Özellikle son yirmi yılda ülkemizde engellilerin eğitimi ve buna bağlı olarak da istihdamları konusunda iyi niyetli girişim örnekleri çoğalmıştır. Gerek yasal düzenlemeler gerekse resmi ve özel sektörde yavaş da olsa değişmeye başlayan tutumlar sonucunda engelli istihdamında iyiye doğru belirli farklılaşmalar gözlenmektedir. Bunda, kendilerini ifade edebilme şansına sahip ortopedik ve görme engellilerin oluşturduğu platformların etkisi yadsınamaz.

Konuşma iletişimi
Dünya Sağlık Örgütü, uluslararası fonksiyonlara bağlı sınıflandırma çerçevesinde özür -yetersizlik - engel ayrımından yola çıkarak, bireyin yaşama aktif katılımının önemini özellikle vurgulamakta, soruna salt beden yapılarındaki ve işlevlerindeki eksiklikler, bozukluklar, yetersizlikler açısından yaklaşmamaktadır. Bu bağlamda, işitme düzenekleri zedelenmiş bireyler ile ortopedik ya da görme engelli bireylerin yaşama aktif katılım ile ilgili karşılaştıkları engellerin önemli bir farkı ortaya çıkmaktadır: Konuşmaya dayalı iletişim yetersizliği! Özellikle doğuştan işitme özürlü olan bireylerde konuşmaya dayalı dil gelişimi sorunları yaşanacağı açıktır; çünkü konuşmaya dayalı dil, işitme yoluyla öğrenilir.

Uygunluk koşulu
Kabul etmek gerekir ki, istihdamın ön koşullarından birisi, işe uygunluk; diğeri de konuşmaya dayalı iletişim becerilerinin gelişmiş olmasıdır. Konuşmaya dayalı iletişim becerilerinde gözlenen sorunlar, özellikle doğuştan ya da çok erken yaşlarda işitmezliğe bağlı olmakla birlikte, konuşma gelişimini tamamlamış bireylerde sonradan ortaya çıkan işitmezlik ya da işitme yetersizlikleri de konuşmaya dayalı iletişimi olumsuz yönde etkiler. Bu da işitme sorunu olan bireylerin istihdamını etkileyen önemli bir faktör olarak karşımıza çıkmaktadır.
Türkiye tarafından Mart 2007’ de imzalanan ve 3 Aralık 2008 tarihinde TBMM tarafından onaylanan Birleşmiş Milletler Engelli Hakları Sözleşmesi’nin 27. Maddesinde “Taraf Devletler, engellilerin çalışma hakkını diğerleriyle eşit bir şekilde tanır; ve bu hak, engellilerin açık, kapsayıcı ve erişilebilir nitelikte bir iş piyasası ve çalışma ortamında, serbestçe seçtikleri bir işte hayatlarını kazanmaları fırsatını da içerir.

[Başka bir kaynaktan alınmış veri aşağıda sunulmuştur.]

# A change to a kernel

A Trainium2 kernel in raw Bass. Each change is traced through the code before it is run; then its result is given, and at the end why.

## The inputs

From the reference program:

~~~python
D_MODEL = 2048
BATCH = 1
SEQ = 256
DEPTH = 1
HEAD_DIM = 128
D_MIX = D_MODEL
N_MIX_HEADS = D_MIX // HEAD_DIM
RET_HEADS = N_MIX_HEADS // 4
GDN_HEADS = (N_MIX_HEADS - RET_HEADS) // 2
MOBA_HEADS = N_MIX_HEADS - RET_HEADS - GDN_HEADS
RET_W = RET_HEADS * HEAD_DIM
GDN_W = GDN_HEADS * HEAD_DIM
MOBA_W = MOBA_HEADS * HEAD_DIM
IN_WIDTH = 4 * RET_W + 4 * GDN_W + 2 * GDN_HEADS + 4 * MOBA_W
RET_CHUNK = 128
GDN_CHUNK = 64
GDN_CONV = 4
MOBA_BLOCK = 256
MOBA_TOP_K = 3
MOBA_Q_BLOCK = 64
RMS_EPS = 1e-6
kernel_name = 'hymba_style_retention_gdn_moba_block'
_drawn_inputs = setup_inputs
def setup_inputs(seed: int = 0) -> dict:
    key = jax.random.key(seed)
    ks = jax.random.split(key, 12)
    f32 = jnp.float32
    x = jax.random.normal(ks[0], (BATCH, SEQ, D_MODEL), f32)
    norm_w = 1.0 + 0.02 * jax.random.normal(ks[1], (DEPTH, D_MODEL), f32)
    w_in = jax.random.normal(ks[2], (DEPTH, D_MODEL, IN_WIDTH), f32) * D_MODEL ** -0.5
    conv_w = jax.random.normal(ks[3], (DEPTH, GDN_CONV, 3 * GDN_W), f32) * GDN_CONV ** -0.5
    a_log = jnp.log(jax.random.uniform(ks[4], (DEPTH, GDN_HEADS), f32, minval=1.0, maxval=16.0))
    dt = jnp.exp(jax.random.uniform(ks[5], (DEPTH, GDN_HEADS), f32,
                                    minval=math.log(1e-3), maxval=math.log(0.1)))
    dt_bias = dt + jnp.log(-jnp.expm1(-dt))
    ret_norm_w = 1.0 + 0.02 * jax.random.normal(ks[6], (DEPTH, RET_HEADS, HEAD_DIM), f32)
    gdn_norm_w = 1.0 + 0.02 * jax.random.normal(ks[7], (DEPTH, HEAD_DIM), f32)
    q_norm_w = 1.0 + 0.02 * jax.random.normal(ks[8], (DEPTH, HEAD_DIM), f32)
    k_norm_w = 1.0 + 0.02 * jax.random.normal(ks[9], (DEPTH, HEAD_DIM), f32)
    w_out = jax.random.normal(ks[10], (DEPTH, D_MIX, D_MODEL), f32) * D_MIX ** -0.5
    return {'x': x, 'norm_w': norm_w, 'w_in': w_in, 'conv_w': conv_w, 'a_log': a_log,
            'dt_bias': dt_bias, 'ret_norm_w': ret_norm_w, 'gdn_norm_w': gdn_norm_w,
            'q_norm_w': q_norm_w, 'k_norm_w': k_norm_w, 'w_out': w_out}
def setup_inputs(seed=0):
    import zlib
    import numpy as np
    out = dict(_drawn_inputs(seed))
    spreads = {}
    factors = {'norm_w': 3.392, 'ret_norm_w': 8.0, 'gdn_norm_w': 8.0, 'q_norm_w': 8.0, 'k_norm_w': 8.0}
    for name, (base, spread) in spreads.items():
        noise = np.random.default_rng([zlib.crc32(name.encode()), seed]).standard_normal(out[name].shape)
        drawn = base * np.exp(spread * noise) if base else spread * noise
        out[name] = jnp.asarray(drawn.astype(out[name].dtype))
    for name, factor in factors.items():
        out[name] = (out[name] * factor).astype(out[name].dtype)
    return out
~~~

Taraf Devletler, çalışırken sakatlananlar dahil tüm engellilerin çalışma hakkının hayata geçmesini, yasama tedbirleri dahil uygun tüm tedbirleri alarak, güvence altına almalıdır.” denilmektedir. Buna göre, gerek doğuştan gerekse sonradan işitme engelli olan bireylerin istihdamları güvence altına alınmıştır. Ancak, işitme engellilerin istihdamında karşılaşılan sorunlar henüz istenilen düzeyde çözümlenememiştir.

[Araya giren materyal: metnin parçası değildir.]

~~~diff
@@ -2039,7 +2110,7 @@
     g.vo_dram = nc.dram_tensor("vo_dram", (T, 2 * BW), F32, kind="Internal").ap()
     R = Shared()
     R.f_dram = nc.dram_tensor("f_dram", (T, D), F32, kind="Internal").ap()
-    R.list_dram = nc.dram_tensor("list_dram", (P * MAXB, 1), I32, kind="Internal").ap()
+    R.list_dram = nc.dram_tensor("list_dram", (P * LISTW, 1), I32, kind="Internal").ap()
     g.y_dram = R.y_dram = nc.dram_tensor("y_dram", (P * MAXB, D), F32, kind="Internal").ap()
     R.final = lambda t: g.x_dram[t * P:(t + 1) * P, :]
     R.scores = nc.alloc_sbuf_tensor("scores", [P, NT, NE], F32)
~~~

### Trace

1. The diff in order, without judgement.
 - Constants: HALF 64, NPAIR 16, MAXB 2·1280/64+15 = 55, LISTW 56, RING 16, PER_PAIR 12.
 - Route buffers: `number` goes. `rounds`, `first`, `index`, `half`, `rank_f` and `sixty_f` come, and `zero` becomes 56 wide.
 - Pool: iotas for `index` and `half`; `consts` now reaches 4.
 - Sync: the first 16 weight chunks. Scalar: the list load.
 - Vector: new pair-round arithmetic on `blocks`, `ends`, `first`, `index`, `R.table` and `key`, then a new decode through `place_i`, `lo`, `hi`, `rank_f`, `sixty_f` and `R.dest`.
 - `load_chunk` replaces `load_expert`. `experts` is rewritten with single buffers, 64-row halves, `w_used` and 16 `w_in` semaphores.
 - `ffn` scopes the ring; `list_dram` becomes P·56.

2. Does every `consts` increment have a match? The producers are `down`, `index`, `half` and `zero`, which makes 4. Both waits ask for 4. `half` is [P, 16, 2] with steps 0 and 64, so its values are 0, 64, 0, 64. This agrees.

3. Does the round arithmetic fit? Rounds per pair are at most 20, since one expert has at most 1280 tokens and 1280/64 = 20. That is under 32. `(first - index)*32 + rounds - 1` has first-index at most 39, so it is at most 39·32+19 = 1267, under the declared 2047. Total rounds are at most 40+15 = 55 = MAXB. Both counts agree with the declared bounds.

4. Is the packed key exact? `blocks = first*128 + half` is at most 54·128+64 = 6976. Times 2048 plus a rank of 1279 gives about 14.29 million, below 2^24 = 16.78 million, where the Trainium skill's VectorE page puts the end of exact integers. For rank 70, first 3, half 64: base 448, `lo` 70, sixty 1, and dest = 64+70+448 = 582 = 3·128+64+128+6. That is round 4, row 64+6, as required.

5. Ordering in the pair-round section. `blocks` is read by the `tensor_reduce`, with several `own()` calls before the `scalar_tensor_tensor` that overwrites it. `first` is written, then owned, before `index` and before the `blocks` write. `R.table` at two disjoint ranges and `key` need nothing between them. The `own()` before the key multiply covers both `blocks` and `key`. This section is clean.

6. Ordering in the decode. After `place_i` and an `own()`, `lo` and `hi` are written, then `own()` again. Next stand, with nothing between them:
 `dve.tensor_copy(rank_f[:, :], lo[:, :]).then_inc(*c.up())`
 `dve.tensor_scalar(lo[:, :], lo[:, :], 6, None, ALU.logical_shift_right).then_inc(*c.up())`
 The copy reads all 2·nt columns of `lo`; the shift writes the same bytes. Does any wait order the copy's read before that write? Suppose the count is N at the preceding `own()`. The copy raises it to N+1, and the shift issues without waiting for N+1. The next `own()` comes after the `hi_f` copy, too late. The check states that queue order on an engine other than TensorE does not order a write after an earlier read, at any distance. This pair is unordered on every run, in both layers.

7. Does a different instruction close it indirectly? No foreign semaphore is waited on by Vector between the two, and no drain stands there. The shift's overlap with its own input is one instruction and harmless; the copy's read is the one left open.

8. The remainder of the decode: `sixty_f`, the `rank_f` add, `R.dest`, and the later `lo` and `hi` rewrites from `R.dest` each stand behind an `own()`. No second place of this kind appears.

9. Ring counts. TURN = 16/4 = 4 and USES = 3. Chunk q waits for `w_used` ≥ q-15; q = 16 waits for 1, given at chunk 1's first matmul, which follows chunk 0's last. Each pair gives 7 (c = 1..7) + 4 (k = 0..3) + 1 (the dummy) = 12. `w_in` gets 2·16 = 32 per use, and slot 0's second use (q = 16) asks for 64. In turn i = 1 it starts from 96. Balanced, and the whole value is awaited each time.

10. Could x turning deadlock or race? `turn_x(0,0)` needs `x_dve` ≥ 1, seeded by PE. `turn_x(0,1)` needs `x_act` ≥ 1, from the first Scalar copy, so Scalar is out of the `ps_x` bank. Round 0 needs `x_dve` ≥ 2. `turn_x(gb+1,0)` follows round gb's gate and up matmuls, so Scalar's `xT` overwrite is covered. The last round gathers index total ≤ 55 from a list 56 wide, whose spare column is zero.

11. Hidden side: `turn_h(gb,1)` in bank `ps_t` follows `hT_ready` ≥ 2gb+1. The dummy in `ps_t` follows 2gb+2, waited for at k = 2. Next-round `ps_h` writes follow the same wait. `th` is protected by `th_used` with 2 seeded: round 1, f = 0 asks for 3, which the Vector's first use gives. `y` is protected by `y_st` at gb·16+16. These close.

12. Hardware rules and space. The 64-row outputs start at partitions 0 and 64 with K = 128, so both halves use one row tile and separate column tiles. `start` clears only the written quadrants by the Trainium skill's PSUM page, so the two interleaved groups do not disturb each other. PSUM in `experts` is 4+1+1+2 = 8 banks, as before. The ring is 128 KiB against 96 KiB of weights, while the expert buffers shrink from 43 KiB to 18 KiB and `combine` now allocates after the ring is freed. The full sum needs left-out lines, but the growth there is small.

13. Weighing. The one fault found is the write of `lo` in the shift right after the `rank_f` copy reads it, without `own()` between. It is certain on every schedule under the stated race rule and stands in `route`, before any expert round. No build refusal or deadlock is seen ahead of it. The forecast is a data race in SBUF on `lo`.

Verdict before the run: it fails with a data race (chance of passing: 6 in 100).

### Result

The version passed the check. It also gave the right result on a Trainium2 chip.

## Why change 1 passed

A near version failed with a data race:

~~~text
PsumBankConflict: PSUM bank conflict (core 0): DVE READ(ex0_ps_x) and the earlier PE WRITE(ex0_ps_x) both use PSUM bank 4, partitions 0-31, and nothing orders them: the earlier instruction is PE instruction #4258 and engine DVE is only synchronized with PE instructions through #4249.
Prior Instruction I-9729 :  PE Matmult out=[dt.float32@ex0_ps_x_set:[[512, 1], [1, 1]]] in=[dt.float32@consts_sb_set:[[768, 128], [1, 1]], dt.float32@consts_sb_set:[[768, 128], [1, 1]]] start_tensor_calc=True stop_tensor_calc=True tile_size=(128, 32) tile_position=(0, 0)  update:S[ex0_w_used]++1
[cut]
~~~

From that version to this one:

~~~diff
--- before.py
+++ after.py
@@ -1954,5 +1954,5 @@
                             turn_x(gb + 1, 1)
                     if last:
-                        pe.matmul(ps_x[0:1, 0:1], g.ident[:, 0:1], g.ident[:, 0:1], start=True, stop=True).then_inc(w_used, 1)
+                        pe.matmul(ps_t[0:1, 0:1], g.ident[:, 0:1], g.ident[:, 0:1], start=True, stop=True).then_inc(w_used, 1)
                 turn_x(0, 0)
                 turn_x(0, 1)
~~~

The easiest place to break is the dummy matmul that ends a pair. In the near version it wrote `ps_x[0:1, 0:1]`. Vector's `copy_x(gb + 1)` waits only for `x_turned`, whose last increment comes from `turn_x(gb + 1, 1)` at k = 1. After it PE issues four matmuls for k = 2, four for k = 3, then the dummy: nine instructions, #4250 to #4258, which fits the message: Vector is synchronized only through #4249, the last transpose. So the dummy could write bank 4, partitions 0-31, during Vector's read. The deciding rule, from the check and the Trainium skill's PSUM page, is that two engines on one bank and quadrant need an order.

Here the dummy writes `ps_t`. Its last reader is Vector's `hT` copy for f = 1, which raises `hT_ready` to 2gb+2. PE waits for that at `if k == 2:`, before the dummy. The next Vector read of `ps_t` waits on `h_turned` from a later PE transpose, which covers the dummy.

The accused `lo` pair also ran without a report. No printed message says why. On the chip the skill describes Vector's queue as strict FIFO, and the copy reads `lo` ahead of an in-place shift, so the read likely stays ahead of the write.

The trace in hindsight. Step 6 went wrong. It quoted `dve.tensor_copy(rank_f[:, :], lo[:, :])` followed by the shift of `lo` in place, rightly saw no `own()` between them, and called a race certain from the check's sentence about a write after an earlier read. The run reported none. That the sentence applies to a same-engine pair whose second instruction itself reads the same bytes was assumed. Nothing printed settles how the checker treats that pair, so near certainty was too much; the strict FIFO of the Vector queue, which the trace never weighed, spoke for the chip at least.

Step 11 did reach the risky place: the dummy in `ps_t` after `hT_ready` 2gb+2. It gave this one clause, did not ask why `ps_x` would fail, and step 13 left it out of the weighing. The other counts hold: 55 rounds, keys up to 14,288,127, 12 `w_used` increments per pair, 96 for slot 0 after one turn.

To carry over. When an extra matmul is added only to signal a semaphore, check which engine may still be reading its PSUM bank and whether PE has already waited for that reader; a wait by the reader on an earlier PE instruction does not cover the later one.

Tüm engel kümeleri için geçerli olmakla birlikte, işitme özürlüler açısından erken teşhis, erken cihazlandırma ve erken eğitim, özellikle konuşmaya dayalı dil gelişimi, okur-yazarlık ve uygun işe yönelik genel/mesleki eğitim açısından çok önemlidir. Sevindiricidir ki, ülkemizde son yıllarda bu konuda dikkate değer uğraşlar verilmektedir. Buna karşın henüz Batı ülkeleri düzeyinde olduğumuz söylenemez (Yılmaz,2004). Şanslı olan fakat henüz sayıları sadece yüzlerle ifade edilen sınırlı sayıdaki işitme engelli gencimiz, son yirmi yılda üniversite düzeyinde eğitim alma fırsatını yakalayabilmiştir. Ama, bu da yeterli değildir, zira bu gençlerin istihdamı, uygun eğitim almalarına karşın, yine de kolay değildir (Erdiken, 2005; Erdiken, 2007).

Oran bilinmiyor
İstihdam edilen engellilerle yapılan görüşmelerin rapor edildiği bir araştırmada (Yılmaz, 2004) katılımcıların özürlerine göre dağılımlarına bakıldığında, ortopedik engellilerin görüşme yapılan engellilerin neredeyse yarısını oluşturduğu (yüzde 48,7) görülmektedir. Söz konusu araştırmada işitme engellilerin diğer dil ve konuşma engellilerle birlikte kümelendirildiği ve istihdam edilen küme içerisinde yüzde 14,1’lik bir oran oluşturdukları gözlenmiştir. Böyle bir kümelendirme içerisinde kekemelik vb. türden konuşma engellilerin de bulunacağı düşünüldüğünde, işitme engellilerin istihdamdaki oranlarının daha da düşük olduğu söylenebilir.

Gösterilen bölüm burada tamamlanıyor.